• Exercise
Go through the entries below. Copy each line in which "loads" appears.

= = = =

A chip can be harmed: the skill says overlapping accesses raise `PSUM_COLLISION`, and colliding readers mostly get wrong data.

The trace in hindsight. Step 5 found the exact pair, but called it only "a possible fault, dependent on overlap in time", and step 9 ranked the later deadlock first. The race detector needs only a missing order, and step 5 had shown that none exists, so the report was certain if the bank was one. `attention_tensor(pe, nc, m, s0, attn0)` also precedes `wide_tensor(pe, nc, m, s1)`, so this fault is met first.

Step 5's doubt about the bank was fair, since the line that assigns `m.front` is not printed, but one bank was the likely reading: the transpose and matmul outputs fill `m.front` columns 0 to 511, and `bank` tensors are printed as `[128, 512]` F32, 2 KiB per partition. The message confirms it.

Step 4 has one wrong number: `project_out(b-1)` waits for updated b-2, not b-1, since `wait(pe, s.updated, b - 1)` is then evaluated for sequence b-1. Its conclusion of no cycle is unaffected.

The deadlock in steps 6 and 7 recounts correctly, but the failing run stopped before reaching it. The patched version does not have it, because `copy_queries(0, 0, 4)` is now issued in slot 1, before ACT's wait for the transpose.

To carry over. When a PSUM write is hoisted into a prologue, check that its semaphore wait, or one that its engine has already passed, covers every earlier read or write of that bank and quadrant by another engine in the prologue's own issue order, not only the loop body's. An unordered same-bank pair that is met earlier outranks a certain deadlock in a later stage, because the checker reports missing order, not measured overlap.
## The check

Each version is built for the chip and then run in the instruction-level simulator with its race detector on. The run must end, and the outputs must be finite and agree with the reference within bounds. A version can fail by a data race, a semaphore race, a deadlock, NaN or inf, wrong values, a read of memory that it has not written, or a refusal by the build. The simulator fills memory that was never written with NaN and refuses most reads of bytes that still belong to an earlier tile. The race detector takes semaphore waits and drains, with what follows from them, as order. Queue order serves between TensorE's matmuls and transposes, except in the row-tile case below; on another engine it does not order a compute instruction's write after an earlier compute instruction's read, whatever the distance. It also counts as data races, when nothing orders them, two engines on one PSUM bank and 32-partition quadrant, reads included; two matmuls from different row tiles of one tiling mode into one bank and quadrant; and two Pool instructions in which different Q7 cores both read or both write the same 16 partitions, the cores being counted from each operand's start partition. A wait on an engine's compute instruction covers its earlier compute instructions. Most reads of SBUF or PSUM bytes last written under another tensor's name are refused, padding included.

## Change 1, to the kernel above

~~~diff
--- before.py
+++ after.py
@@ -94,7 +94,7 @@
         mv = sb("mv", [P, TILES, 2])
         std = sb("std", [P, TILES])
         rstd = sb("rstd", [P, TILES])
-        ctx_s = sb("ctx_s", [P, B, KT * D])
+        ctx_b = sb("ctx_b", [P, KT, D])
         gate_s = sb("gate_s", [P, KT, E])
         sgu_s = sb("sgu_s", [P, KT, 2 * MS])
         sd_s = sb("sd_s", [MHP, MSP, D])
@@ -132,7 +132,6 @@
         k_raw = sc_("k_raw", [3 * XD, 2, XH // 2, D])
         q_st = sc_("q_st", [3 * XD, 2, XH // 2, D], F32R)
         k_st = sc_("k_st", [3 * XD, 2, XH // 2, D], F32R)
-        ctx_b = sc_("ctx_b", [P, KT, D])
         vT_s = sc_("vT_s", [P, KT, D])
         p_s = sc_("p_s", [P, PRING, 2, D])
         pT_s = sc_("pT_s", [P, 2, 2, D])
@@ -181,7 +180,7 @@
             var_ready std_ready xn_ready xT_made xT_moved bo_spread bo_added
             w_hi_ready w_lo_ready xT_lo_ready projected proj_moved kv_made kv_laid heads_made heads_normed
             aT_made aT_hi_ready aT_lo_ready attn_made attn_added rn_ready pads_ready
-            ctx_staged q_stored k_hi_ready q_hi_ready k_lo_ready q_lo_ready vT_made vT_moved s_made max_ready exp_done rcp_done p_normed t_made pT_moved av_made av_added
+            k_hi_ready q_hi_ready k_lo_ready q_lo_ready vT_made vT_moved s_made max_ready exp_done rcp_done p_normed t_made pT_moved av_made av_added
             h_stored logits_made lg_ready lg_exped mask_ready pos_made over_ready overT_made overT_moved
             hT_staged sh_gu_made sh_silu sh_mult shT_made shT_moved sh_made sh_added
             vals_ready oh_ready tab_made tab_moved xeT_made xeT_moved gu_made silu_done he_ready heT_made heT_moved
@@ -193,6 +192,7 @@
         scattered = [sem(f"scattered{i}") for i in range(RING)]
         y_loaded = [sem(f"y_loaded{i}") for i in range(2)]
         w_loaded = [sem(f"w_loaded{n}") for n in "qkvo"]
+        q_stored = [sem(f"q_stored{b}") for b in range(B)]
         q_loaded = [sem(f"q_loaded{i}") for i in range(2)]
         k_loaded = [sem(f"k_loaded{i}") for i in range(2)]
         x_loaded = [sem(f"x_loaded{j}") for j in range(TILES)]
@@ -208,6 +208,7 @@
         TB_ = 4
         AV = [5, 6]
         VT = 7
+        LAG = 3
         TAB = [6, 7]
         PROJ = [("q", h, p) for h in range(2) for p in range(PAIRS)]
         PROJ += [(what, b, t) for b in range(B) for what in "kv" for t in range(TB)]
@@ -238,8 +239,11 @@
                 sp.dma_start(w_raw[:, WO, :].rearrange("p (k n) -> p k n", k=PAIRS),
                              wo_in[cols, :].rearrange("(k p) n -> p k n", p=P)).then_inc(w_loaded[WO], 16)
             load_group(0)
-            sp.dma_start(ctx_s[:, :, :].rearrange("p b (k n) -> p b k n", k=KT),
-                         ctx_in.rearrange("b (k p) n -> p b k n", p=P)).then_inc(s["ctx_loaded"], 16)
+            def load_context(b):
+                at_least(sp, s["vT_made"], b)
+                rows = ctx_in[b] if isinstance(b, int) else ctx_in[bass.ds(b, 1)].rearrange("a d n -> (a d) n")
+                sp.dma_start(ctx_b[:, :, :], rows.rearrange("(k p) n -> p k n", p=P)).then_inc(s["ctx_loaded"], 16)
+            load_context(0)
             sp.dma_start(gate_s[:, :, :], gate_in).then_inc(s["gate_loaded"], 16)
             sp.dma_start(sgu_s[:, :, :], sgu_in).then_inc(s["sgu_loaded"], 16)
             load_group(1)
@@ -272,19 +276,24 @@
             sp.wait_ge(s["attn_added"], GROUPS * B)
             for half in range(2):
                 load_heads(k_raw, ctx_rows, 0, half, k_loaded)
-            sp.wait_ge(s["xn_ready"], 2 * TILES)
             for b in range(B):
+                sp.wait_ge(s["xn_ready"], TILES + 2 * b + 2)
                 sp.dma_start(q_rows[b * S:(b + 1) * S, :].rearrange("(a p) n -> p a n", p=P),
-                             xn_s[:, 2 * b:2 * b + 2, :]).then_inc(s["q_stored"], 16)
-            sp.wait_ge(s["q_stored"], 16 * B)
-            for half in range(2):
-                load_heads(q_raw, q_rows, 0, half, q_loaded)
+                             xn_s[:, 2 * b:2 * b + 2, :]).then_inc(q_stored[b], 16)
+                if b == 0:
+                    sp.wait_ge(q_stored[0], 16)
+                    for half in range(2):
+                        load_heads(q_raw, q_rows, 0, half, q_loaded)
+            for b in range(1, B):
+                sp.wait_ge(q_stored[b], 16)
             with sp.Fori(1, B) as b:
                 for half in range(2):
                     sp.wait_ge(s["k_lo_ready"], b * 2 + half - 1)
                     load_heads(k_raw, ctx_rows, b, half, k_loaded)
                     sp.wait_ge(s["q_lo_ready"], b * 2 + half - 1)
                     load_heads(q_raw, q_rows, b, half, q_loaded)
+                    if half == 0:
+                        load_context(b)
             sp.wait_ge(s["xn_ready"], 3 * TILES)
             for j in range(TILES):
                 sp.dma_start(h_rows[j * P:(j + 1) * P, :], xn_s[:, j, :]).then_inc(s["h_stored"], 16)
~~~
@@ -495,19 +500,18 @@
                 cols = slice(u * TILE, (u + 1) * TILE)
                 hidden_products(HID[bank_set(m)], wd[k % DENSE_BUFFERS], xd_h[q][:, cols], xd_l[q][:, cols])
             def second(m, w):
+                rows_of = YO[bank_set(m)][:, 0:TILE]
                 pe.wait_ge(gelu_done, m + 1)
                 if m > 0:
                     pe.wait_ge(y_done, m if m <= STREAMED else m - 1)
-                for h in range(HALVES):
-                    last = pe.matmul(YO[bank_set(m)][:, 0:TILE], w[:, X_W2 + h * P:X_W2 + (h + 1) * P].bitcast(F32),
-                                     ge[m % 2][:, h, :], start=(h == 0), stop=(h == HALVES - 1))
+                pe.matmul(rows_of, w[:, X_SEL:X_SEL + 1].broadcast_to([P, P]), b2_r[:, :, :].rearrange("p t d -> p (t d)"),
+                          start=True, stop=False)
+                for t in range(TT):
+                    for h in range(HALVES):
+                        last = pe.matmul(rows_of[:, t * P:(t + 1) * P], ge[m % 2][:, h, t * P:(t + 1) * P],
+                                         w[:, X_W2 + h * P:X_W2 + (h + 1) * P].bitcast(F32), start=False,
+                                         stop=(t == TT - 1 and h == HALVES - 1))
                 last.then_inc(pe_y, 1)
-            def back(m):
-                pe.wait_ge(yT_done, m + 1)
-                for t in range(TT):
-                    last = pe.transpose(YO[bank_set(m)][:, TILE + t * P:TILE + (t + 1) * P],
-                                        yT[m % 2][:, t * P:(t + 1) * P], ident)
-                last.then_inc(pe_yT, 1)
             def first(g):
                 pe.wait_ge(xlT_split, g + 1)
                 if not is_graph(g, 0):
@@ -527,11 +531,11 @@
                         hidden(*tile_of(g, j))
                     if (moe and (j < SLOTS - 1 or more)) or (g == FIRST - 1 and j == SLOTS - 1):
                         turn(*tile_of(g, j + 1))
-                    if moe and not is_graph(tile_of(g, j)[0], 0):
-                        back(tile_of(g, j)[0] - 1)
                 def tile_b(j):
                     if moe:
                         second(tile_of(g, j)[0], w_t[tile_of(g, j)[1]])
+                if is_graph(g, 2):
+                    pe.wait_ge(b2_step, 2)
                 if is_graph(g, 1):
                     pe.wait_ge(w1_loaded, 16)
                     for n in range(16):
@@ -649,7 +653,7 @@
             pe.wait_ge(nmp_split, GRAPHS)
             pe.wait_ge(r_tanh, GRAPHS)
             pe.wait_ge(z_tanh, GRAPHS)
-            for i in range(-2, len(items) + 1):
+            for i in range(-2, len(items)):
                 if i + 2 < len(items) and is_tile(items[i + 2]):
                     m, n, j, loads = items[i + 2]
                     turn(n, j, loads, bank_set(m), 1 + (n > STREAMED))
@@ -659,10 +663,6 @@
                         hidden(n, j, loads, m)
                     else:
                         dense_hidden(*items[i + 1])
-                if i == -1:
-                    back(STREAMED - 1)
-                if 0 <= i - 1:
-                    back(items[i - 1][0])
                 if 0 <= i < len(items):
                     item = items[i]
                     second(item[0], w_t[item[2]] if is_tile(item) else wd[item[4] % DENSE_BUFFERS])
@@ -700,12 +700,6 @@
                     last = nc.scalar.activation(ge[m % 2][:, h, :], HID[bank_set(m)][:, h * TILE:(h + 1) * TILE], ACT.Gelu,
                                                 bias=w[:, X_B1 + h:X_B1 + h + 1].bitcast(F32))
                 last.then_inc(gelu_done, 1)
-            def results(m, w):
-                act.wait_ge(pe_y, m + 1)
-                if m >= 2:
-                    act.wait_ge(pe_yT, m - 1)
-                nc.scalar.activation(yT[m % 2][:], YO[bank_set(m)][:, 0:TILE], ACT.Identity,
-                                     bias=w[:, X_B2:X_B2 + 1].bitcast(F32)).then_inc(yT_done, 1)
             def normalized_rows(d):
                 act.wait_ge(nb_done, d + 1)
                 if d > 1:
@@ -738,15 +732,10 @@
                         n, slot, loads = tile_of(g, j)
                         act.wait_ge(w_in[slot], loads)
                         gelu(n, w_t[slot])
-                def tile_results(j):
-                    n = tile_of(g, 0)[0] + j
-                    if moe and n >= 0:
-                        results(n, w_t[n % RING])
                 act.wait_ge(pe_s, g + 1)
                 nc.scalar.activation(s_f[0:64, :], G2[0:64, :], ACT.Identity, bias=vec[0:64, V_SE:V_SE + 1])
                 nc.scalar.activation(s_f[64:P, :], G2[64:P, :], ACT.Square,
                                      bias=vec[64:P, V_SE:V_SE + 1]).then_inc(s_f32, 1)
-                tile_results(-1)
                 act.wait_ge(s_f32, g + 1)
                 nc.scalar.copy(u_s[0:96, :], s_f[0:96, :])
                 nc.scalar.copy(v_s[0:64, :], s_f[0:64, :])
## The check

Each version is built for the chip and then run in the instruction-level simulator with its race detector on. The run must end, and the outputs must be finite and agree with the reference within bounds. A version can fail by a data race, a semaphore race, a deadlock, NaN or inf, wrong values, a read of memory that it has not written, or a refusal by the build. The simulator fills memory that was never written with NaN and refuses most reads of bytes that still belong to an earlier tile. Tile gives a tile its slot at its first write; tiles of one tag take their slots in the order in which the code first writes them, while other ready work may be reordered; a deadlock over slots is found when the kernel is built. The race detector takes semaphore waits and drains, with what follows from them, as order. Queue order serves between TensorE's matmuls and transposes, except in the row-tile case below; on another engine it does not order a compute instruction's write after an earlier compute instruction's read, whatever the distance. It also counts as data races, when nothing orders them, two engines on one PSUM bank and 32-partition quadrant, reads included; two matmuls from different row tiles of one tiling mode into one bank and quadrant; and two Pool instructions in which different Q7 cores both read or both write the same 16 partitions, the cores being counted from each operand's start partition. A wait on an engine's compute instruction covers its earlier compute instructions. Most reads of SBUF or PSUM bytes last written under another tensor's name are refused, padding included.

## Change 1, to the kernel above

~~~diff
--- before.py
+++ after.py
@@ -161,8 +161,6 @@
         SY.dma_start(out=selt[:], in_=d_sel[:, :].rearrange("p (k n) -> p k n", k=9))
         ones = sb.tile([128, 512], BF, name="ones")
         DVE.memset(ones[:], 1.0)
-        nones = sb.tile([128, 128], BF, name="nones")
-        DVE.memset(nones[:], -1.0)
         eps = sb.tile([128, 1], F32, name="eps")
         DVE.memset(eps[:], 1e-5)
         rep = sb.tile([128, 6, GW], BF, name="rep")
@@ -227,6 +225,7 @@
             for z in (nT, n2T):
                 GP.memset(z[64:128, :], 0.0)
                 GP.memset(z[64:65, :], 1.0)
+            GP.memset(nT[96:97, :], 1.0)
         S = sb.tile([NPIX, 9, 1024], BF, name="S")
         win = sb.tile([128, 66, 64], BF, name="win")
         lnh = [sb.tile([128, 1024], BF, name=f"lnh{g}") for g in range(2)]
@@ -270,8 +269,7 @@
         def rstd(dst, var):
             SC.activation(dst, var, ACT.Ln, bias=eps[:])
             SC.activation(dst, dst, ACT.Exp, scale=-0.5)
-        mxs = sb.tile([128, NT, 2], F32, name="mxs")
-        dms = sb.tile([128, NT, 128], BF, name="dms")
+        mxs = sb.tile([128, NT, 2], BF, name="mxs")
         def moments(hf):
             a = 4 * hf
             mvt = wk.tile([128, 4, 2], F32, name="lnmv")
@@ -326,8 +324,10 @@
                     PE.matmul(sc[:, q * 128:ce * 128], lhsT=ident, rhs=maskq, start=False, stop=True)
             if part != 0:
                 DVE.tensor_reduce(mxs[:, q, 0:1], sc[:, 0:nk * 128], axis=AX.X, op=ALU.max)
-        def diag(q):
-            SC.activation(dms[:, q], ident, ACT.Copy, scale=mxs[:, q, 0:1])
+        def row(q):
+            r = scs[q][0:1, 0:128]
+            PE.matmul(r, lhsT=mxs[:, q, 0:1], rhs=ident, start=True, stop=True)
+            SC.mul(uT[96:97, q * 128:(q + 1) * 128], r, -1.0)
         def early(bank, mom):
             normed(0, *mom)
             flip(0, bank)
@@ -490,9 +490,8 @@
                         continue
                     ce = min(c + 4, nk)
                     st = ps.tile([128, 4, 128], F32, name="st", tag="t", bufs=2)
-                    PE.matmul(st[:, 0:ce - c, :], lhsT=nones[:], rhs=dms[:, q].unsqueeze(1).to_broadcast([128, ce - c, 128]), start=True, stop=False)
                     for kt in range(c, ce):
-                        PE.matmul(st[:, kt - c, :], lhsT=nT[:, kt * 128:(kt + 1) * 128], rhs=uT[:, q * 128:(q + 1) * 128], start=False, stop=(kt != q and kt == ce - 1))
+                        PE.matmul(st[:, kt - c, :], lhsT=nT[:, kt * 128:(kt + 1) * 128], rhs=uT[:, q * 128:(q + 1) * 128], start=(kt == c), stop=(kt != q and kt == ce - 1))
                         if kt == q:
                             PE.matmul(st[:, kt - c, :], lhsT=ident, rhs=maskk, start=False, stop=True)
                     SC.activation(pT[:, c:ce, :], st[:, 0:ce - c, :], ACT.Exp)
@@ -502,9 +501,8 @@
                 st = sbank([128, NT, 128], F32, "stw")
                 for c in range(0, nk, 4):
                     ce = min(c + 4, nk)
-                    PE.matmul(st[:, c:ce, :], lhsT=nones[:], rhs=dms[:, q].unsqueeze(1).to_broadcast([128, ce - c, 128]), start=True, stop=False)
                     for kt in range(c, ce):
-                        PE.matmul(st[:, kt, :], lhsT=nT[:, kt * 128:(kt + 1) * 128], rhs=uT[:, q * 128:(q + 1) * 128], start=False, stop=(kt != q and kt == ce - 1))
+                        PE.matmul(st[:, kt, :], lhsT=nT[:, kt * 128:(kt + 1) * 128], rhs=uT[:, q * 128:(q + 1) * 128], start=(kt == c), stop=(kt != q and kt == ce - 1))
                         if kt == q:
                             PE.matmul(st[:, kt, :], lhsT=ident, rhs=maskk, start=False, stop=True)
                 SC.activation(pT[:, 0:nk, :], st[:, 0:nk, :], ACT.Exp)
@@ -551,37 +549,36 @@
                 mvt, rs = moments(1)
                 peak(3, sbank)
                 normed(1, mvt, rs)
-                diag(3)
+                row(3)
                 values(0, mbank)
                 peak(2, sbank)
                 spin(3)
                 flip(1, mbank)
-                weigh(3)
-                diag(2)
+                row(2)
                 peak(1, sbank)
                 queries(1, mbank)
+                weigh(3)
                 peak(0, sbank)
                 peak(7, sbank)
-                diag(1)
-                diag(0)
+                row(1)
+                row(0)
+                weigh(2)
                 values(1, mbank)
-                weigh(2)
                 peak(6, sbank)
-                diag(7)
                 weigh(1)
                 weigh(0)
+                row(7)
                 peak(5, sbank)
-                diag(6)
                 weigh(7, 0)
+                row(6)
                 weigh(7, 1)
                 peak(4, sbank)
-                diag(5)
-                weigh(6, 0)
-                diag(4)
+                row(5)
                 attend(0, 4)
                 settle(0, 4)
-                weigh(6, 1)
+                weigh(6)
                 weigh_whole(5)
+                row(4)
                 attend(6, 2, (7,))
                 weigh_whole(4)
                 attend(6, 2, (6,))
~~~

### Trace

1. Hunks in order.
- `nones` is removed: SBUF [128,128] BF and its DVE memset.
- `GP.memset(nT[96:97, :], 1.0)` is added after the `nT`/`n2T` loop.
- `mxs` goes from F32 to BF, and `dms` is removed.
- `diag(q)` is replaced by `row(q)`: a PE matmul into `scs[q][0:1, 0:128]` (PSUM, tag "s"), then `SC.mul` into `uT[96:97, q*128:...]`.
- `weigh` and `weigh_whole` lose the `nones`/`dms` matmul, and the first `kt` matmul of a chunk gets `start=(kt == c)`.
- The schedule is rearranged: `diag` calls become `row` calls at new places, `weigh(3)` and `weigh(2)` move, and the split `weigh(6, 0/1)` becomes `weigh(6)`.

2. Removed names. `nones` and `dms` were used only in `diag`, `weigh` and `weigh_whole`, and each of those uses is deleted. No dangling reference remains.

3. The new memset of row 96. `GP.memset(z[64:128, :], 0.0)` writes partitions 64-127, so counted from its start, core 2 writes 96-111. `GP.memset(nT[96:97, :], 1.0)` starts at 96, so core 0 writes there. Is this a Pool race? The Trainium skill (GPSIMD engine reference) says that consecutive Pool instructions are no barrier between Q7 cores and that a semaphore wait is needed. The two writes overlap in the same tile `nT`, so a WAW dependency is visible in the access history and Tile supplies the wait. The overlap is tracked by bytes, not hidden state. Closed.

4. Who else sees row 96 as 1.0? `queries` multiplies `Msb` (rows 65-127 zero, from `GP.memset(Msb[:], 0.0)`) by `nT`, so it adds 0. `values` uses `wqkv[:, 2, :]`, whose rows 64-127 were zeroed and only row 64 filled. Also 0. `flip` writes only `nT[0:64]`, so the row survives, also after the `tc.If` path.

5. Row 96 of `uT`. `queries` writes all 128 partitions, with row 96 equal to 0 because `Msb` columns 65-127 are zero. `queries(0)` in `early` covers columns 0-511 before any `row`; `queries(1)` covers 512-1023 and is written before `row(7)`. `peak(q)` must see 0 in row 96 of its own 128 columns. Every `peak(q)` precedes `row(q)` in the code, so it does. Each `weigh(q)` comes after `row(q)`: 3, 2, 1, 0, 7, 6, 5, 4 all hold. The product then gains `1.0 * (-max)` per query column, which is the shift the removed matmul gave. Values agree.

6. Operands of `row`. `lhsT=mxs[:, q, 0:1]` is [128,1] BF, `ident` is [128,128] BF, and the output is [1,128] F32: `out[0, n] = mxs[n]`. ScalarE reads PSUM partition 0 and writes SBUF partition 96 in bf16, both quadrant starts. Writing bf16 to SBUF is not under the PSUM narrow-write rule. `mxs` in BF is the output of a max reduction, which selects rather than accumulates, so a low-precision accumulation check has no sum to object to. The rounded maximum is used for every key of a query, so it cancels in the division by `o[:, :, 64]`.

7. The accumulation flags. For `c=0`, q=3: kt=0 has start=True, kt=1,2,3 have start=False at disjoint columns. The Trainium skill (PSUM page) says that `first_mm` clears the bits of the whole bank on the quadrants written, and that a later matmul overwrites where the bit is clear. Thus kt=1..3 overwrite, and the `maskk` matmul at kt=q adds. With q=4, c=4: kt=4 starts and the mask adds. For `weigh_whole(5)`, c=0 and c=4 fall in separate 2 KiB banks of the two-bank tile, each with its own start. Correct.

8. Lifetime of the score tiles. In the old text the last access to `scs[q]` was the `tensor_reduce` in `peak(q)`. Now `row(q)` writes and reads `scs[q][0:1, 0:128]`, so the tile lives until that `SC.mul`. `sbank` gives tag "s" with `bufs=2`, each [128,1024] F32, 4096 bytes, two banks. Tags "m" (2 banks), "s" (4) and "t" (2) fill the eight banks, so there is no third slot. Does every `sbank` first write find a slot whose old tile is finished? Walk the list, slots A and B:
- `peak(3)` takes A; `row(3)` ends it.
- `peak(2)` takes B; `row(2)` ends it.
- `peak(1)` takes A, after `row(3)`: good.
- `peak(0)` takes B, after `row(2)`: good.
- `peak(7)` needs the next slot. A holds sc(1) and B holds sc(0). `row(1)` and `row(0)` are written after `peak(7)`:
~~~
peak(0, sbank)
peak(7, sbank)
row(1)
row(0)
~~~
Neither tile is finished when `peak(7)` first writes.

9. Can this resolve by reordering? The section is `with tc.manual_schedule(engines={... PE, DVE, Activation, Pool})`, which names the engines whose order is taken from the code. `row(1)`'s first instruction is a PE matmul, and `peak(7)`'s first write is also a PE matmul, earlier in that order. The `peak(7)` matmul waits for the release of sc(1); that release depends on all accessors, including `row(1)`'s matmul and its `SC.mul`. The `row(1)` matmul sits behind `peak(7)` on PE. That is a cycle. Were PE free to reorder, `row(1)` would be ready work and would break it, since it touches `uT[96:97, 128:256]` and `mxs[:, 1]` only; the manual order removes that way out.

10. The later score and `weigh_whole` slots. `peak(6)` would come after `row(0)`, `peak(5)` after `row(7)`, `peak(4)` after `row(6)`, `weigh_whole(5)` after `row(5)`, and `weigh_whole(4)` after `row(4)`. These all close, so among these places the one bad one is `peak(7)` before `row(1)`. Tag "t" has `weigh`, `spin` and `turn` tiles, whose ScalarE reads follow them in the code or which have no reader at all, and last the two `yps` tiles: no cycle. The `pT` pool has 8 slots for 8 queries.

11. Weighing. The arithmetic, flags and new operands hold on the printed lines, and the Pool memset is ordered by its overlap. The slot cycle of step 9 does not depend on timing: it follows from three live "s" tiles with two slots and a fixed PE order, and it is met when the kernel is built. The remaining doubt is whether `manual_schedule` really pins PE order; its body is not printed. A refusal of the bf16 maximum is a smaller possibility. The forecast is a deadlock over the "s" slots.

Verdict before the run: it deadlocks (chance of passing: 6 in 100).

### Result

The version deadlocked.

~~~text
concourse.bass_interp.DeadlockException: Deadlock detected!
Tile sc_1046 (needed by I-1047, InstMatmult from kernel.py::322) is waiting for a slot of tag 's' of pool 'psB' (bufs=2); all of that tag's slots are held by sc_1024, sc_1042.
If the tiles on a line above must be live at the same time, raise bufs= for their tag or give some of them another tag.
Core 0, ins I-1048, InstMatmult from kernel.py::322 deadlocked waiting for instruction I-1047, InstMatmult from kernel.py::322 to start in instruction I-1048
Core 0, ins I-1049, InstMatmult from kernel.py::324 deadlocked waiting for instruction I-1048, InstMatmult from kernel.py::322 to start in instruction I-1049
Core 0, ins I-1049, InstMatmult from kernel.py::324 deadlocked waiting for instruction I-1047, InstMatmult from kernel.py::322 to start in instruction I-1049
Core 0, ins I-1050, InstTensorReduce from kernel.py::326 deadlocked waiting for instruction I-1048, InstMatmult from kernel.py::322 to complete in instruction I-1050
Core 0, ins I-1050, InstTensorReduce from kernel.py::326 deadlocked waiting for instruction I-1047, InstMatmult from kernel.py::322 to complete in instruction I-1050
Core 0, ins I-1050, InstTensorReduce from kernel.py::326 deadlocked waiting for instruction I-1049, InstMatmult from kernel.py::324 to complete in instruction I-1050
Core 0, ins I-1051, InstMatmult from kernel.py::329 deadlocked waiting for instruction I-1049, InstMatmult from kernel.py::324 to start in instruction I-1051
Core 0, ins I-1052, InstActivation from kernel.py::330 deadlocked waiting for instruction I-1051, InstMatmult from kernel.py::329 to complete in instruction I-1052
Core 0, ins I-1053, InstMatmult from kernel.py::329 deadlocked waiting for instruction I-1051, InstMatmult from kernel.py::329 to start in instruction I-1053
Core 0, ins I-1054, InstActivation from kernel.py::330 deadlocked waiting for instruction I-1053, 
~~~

= = = =

• Solution to this task
                     m, n, j, loads = items[i + 2]
                     turn(n, j, loads, bank_set(m), 1 + (n > STREAMED))
                         hidden(n, j, loads, m)
                         n, slot, loads = tile_of(g, j)
                         act.wait_ge(w_in[slot], loads)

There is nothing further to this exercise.